Bassin versant de la rivière Muskeg

MU2 – Rivière Muskeg en amont de la croisée de la route Canterra.

  • Station Hydromet AENV en fonction (continue) (AB07DA0610) qui dispose d’enregistrements de données depuis 1974.
  • Site d’étude AENV M2 sur la rivière Muskeg.
  • MR/RAMP WQ MUR 2 depuis 2008.

MU3 – Rivière Muskeg en aval du canal de drainage d’Alsands

  • RAMP MUR 3, mais il n’y a pas renseignement.

MU4 – Rivière Muskeg en amont du ruisseau Jackpine

  • Évaluer les charges cumulatives entre le ruisseau Jackpine et le ruisseau Muskeg Nord.
  • Site d’étude du ministère de l’Environnement de l’Alberta (AENV) M3 sur la rivière Muskeg.
  • Station Hydromet AENV en fonction (continue) (AB07DA0595).
  • Site du programme Ramp WQ MUR 4.

MU5 – Rivière Muskeg en amont du ruisseau Muskeg et en aval du ruisseau Stanley

  • Évaluer les charges cumulatives de la rivière Muskeg en contrebas du ruisseau Stanley.
  • Site d’étude AENV M4 sur la rivière Muskeg.
  • Station Hydromet AENV en fonction (continue) (AB07DA2750).
  • Site du Ramp WQ MUR 5.
  • Information sur les conditions de base (1998-2003); ayant subi des dommages depuis 2004.

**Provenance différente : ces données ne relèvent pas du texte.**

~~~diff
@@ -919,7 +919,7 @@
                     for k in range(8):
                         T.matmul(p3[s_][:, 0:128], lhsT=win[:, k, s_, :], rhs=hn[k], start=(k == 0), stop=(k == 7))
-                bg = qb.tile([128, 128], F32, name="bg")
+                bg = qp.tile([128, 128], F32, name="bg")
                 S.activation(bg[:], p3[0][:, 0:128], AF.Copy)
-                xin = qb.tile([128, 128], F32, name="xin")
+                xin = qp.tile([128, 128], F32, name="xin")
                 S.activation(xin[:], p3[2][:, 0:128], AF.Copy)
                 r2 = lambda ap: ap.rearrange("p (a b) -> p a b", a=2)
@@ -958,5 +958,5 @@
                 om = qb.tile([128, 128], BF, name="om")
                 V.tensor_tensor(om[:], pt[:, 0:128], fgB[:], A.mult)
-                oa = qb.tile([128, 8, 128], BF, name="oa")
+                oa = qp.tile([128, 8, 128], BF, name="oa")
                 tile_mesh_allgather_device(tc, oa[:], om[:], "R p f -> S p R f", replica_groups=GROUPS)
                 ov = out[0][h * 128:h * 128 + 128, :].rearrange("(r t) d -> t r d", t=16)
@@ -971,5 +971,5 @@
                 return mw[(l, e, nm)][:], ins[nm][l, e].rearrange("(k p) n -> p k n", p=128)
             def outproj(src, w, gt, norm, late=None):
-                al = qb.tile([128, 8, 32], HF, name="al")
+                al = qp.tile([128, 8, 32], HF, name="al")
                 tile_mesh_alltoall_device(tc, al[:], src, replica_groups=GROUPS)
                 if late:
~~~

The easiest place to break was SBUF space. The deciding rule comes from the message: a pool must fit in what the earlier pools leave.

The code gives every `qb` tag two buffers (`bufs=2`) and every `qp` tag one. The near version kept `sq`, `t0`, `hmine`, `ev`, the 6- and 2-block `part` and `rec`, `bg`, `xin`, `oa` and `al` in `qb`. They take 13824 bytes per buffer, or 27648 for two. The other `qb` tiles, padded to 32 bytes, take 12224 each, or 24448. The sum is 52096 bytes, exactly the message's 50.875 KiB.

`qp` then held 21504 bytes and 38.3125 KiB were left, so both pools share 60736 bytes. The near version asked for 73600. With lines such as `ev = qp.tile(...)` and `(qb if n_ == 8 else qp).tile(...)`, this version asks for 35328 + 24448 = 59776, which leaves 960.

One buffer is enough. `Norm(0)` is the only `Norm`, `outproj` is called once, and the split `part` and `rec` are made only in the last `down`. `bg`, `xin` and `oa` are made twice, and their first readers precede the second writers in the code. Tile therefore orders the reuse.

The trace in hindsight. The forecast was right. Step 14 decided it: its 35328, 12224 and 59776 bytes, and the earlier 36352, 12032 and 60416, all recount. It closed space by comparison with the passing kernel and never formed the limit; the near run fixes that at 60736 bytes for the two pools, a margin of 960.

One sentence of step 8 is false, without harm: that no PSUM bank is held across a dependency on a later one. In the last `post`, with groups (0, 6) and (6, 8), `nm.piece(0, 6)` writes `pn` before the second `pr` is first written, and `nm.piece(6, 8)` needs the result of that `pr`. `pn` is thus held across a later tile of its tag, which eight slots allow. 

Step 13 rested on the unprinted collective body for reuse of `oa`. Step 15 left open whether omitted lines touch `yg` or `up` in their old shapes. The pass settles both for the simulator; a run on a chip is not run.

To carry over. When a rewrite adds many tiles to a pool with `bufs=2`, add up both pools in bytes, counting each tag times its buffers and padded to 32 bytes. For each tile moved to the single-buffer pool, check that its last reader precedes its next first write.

MU6 – Rivière Muskeg en aval du ruisseau Wapasu

  • Évaluer les charges cumulatives de la rivière Muskeg et du drainage du ruisseau Wapasu
  • Site d’étude AENV M4.5 sur la rivière Muskeg.
  • Site AENV WQ depuis 2008.
  • Station Hydromet AENV en fonction (continue) (AB07DA2754).

MU7 – Rivière Muskeg en amont du ruisseau Wapasu

  • Évaluer les charges cumulatives entre les bassins versants de Kuskeg
  • Site d’étude AENV M6 sur la rivière Muskeg.
  • Station Hydromet AENV en fonction (continue) (AB07DA0440).
  • En relation avec le site du programme RAMP WQ MUR 6.
  • Information sur les conditions de base (1998 2007); il y a eu des dommages depuis 2008.

JA1 – Embouchure du ruisseau Jackpine

  • Évaluer les charges cumulatives des bassins versants de Muskeg.
  • Site d’étude AENV T3.1 sur la rivière Muskeg.
  • Station Hydromet AENV en fonction (continue) (AB07DA0600).
  • Sédiments WQ, et station Hydromet depuis 2008.

JA2 – Tronçon supérieur du ruisseau Jackpine

  • Nouveau site pour évaluer les charges cumulatives du tronçon supérieur du ruisseau Jackpine; possiblement un site d’évaluation des conditions de base.

NM1 – Embouchure du ruisseau Muskeg Nord

  • Évaluer les charges cumulatives du ruisseau Muskeg Nord.
  • Site d’étude AENV T5 sur la rivière Muskeg.
  • Station Hydromet AENV en fonction (continue) (AB07DA2775).
  • WQ et station Hydromet depuis 2008.

PE1 – Embouchure du ruisseau Wapasu

Nouveau site pour évaluer les charges cumulatives.

KL1 – Lac Kearl

  • Lac de base.
  • Site d’étude AENV KL 1 sur la rivière Muskeg.
  • Station Hydromet AENV en fonction (continue) ayant des données sur les niveaux d’eau depuis 1998.
  • Site du RAMP WQ KEL 1.

Bassin versant de la rivière Mackay

MA2 – Exploitation des sables bitumineux du tronçon supérieur de la rivière MacKay.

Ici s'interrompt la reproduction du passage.